**** Provided entries

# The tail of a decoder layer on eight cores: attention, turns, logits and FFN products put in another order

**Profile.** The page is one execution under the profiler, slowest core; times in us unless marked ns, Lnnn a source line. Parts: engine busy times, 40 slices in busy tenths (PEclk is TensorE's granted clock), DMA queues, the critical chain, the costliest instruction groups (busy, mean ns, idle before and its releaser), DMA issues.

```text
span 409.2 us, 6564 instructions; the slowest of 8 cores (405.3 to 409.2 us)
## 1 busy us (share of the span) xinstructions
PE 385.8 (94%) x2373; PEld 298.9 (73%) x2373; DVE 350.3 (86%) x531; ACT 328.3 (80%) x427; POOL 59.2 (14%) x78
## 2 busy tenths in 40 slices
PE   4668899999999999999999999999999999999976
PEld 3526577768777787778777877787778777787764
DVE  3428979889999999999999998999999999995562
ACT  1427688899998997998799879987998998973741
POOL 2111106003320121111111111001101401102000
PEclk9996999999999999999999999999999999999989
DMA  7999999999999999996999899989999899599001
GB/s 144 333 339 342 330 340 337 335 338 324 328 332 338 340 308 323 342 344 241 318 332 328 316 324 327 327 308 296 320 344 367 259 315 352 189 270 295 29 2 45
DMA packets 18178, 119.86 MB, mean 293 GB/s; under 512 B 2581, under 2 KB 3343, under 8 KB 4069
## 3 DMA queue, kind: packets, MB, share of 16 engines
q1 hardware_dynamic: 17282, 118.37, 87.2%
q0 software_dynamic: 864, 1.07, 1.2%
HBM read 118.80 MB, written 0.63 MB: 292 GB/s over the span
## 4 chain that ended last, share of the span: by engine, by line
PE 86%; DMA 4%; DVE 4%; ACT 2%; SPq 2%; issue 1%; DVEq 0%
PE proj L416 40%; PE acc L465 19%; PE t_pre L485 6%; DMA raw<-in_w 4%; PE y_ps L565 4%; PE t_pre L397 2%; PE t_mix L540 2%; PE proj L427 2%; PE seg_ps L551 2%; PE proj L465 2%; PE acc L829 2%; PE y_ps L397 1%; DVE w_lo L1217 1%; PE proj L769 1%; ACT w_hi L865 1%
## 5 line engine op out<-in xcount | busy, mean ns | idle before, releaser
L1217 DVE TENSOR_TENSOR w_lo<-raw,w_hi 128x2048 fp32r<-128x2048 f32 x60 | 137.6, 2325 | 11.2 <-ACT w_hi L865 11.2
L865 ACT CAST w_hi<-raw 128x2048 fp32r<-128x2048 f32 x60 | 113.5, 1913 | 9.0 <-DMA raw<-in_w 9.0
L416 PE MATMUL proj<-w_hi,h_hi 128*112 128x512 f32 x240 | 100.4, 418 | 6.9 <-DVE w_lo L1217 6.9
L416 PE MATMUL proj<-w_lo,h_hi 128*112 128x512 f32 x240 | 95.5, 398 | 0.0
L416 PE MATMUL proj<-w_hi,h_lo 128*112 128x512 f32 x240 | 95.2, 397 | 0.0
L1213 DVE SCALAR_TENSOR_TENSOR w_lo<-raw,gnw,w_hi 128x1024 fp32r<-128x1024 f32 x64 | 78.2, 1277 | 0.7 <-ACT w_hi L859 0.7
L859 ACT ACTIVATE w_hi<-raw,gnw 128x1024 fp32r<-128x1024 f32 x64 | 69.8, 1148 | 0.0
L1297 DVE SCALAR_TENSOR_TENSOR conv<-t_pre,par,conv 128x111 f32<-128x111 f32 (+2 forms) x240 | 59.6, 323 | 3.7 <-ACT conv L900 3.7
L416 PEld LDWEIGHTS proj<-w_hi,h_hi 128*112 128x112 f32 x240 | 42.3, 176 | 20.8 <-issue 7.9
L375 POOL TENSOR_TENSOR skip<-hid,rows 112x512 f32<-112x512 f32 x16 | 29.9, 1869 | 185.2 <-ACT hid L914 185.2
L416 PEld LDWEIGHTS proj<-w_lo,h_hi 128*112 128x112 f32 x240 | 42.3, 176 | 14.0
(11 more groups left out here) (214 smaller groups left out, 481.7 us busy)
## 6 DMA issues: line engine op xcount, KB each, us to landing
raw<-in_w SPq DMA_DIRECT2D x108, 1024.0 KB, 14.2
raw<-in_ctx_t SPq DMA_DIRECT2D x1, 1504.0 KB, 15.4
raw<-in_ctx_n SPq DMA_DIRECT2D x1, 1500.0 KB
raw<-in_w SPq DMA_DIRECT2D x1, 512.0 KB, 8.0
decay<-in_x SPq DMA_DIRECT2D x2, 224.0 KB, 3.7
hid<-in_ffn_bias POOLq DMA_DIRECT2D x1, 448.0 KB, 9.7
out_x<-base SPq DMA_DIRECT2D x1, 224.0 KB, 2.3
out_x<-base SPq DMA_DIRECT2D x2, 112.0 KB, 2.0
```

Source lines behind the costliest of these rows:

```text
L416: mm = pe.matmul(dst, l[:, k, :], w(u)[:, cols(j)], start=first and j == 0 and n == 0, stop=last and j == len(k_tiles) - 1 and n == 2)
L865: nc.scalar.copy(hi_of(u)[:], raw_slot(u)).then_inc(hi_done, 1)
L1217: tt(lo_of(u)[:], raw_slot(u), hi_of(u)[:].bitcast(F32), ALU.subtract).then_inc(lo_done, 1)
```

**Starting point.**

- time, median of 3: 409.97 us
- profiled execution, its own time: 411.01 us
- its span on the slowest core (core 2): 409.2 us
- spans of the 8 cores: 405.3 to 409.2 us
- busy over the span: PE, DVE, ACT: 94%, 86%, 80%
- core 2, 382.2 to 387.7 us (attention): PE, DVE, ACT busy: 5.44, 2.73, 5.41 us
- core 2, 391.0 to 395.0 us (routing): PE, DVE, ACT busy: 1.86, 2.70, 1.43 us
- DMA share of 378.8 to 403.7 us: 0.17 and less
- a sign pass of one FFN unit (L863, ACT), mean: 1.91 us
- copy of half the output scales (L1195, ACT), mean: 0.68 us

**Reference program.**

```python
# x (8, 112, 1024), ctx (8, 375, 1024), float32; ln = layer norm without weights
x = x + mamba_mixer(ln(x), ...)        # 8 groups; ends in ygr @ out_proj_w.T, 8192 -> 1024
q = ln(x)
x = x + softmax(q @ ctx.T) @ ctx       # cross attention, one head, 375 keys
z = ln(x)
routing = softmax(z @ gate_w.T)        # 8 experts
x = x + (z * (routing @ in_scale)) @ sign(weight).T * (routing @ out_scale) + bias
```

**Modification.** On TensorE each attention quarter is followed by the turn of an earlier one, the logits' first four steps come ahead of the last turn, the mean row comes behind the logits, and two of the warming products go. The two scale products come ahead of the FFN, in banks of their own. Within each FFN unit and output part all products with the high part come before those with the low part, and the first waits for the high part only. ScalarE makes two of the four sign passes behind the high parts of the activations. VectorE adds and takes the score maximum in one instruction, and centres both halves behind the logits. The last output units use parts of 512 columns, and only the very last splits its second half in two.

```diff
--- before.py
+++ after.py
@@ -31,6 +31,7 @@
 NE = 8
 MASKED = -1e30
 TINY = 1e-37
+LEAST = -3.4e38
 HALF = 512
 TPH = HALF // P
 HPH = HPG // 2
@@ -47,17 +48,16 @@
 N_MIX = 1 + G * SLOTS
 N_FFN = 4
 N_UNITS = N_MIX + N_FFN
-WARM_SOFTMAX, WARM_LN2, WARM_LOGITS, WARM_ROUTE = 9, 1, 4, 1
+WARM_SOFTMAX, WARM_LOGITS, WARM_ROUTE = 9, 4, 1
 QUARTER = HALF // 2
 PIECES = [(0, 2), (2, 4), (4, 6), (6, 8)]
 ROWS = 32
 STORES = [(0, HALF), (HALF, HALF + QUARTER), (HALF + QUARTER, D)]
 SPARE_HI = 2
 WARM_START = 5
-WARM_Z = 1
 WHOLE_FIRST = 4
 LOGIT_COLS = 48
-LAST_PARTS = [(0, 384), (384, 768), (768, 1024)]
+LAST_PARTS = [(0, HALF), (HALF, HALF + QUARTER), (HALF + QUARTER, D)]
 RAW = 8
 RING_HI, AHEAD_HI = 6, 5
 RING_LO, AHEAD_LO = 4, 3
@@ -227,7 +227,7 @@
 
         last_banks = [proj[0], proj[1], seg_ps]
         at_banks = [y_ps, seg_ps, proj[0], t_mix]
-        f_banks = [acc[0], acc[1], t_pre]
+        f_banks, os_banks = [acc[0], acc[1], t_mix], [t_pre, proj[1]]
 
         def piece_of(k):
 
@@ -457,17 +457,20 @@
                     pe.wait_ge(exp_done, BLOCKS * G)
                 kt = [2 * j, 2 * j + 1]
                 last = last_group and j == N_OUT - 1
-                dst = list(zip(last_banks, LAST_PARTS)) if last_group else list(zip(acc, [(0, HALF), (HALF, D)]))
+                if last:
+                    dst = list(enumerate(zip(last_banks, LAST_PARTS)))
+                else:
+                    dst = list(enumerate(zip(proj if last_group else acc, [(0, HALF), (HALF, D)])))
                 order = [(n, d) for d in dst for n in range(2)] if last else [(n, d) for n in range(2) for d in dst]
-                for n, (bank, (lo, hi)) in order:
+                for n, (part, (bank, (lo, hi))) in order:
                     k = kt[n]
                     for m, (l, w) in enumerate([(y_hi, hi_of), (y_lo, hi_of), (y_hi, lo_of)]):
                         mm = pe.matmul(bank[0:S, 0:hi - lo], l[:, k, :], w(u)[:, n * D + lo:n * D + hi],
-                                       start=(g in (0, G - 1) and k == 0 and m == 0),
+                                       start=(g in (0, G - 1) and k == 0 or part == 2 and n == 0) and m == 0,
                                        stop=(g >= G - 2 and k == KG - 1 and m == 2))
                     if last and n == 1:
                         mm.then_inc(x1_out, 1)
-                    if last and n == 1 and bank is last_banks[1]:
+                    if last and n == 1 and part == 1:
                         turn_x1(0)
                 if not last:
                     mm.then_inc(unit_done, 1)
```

********

**The task:** Show every line of the listing that includes the word "over".

**Output for this task:**
HBM read 118.80 MB, written 0.63 MB: 292 GB/s over the span
- busy over the span: PE, DVE, ACT: 94%, 86%, 80%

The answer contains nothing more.